▶ **Task statement**
Where the line containing "15. Forecast: the" appears, start copying; continue through the last line below and copy nothing else.

▶ **Source data**
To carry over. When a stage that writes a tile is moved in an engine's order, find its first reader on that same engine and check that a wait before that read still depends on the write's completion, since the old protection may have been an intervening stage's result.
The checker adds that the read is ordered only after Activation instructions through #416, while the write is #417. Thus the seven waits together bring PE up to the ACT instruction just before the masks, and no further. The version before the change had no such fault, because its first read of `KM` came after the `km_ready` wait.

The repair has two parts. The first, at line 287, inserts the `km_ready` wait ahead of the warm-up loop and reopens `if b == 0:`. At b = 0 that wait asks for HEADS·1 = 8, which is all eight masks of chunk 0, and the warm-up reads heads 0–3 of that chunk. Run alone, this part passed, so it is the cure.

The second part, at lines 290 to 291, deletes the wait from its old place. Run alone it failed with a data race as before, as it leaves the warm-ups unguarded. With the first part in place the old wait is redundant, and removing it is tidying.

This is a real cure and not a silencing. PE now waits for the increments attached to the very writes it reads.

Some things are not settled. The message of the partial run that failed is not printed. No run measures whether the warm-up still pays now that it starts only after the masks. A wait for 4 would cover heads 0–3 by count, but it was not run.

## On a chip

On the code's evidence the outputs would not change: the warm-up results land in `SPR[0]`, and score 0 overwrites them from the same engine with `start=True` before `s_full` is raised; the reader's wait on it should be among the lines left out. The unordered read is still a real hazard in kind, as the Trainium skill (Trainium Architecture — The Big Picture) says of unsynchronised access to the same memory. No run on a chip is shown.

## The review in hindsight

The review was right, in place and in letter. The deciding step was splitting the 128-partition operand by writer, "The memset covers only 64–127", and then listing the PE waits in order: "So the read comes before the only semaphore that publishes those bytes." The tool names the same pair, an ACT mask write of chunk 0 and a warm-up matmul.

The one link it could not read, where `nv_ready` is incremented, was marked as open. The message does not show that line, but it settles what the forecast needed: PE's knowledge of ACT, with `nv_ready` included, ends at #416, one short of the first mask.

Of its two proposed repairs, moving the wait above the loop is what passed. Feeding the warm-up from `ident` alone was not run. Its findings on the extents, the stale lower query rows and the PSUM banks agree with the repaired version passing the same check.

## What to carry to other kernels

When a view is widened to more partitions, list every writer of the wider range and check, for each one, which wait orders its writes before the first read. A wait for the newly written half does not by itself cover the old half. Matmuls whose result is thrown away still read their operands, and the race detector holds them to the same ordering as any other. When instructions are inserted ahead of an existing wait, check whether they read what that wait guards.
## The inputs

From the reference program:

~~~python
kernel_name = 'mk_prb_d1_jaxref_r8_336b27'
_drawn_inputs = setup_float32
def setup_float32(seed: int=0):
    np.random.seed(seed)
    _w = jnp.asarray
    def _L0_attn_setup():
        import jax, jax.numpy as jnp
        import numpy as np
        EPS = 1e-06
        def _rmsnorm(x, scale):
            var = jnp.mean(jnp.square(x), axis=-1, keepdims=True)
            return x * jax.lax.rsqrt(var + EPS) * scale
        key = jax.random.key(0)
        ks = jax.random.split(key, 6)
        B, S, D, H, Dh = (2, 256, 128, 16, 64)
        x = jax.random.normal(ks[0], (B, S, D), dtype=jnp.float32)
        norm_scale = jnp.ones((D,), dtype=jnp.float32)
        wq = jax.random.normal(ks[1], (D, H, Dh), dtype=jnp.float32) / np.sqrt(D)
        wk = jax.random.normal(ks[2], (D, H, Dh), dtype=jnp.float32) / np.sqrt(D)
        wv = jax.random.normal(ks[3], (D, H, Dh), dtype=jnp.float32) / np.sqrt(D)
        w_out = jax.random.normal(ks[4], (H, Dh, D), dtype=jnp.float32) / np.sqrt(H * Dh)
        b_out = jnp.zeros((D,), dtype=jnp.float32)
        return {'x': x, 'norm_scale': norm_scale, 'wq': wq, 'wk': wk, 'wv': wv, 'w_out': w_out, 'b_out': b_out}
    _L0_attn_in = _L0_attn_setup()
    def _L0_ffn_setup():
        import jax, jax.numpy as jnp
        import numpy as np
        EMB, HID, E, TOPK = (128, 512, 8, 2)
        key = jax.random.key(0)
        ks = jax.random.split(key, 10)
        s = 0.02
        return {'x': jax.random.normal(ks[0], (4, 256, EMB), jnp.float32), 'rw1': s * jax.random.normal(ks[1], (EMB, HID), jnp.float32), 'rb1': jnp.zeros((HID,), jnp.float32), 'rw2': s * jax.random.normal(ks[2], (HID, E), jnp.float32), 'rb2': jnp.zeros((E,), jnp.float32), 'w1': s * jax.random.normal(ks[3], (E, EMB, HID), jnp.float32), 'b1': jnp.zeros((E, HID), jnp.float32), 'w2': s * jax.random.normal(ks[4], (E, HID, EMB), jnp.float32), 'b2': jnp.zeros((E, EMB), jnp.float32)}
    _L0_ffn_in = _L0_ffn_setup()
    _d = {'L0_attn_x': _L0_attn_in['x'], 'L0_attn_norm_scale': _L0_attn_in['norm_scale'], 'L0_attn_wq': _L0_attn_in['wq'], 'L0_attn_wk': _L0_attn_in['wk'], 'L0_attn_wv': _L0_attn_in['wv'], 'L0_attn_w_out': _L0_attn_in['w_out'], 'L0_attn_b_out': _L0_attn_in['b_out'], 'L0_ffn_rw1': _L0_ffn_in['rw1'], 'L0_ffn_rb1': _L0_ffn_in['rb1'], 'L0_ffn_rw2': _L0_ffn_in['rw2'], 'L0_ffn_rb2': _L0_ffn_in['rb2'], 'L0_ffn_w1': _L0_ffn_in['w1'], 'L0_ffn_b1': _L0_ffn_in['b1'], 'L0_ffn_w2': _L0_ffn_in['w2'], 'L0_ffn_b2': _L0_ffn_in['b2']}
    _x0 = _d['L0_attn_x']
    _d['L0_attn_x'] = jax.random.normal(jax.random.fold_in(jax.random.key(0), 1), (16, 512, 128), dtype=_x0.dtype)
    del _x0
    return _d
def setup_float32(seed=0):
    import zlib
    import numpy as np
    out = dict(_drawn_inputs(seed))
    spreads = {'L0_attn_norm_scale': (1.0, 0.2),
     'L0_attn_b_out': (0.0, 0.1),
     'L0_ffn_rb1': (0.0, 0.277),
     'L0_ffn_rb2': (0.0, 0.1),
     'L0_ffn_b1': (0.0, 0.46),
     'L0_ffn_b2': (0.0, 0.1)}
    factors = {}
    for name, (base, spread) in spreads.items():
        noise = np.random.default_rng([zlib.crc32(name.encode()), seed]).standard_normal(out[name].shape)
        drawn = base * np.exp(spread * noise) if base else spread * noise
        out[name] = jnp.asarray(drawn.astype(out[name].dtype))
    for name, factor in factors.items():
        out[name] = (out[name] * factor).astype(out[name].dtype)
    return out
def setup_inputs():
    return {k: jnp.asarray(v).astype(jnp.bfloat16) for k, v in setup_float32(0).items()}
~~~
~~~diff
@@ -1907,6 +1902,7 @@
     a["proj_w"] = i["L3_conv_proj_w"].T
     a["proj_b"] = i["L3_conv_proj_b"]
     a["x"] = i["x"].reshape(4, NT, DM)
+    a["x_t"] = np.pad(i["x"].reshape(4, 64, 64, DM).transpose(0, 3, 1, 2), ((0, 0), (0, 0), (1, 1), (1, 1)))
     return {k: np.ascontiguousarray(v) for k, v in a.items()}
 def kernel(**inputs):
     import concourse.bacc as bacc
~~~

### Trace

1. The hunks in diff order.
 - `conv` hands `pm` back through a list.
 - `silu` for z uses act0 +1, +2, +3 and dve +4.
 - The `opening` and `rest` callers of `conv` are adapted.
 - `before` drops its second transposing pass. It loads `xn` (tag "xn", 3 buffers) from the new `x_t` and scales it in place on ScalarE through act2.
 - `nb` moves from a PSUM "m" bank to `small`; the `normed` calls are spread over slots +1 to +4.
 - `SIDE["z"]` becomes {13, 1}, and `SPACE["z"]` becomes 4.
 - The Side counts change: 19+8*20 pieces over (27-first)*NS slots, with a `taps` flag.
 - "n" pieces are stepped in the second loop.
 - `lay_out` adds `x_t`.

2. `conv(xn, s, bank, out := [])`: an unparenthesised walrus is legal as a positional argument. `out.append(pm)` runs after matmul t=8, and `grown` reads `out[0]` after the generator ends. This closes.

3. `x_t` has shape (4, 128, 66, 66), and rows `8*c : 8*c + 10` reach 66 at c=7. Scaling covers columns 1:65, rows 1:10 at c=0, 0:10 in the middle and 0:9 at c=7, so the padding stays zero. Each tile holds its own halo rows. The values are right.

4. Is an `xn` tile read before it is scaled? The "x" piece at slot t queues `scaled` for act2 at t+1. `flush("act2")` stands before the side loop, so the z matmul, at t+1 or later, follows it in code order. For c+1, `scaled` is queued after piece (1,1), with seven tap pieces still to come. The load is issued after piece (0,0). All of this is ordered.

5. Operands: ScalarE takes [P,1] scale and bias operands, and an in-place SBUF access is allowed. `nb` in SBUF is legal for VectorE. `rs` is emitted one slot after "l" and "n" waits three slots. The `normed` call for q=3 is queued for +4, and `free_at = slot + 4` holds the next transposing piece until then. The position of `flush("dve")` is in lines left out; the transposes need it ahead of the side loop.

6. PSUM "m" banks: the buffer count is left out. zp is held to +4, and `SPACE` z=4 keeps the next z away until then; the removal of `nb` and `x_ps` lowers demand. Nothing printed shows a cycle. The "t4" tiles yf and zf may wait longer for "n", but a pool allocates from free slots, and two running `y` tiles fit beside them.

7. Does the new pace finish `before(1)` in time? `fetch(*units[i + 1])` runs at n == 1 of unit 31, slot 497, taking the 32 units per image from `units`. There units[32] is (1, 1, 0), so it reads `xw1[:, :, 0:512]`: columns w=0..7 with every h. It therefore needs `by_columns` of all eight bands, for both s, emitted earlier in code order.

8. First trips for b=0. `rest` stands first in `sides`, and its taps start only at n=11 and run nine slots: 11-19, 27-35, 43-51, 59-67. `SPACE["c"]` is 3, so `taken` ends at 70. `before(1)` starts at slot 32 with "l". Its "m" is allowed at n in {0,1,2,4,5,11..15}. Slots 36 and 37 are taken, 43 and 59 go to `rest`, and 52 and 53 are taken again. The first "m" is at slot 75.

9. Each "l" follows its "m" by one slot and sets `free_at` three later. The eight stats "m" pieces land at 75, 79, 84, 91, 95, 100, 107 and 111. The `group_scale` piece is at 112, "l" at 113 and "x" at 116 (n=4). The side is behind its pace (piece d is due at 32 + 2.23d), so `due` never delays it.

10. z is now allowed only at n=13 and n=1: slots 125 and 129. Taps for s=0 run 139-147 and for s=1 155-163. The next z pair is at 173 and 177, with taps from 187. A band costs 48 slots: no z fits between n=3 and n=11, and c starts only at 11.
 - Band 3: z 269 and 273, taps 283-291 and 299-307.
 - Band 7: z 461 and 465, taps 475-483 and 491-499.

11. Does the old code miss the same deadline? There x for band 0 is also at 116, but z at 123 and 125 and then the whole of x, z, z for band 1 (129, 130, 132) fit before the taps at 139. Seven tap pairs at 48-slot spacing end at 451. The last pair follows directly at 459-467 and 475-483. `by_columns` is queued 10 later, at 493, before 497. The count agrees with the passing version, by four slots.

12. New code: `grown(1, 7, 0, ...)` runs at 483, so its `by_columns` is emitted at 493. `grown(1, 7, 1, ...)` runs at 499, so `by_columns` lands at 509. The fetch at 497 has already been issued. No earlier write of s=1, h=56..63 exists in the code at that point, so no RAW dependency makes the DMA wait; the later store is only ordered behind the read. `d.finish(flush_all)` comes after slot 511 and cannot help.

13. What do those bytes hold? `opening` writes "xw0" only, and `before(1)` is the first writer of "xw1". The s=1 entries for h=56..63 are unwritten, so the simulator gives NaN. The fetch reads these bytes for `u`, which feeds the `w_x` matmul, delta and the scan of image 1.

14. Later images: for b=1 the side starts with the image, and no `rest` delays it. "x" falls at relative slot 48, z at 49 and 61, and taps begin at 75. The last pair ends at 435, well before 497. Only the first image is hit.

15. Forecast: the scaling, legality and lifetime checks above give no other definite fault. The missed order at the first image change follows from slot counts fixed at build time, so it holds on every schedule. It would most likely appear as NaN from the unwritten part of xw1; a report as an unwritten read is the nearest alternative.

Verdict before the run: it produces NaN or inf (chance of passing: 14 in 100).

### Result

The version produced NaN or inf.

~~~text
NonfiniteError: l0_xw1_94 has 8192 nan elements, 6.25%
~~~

▶ **Answer for this exercise**
15. Forecast: the scaling, legality and lifetime checks above give no other definite fault. The missed order at the first image change follows from slot counts fixed at build time, so it holds on every schedule. It would most likely appear as NaN from the unwritten part of xw1; a report as an unwritten read is the nearest alternative.

Verdict before the run: it produces NaN or inf (chance of passing: 14 in 100).

### Result

The version produced NaN or inf.

~~~text
NonfiniteError: l0_xw1_94 has 8192 nan elements, 6.25%
~~~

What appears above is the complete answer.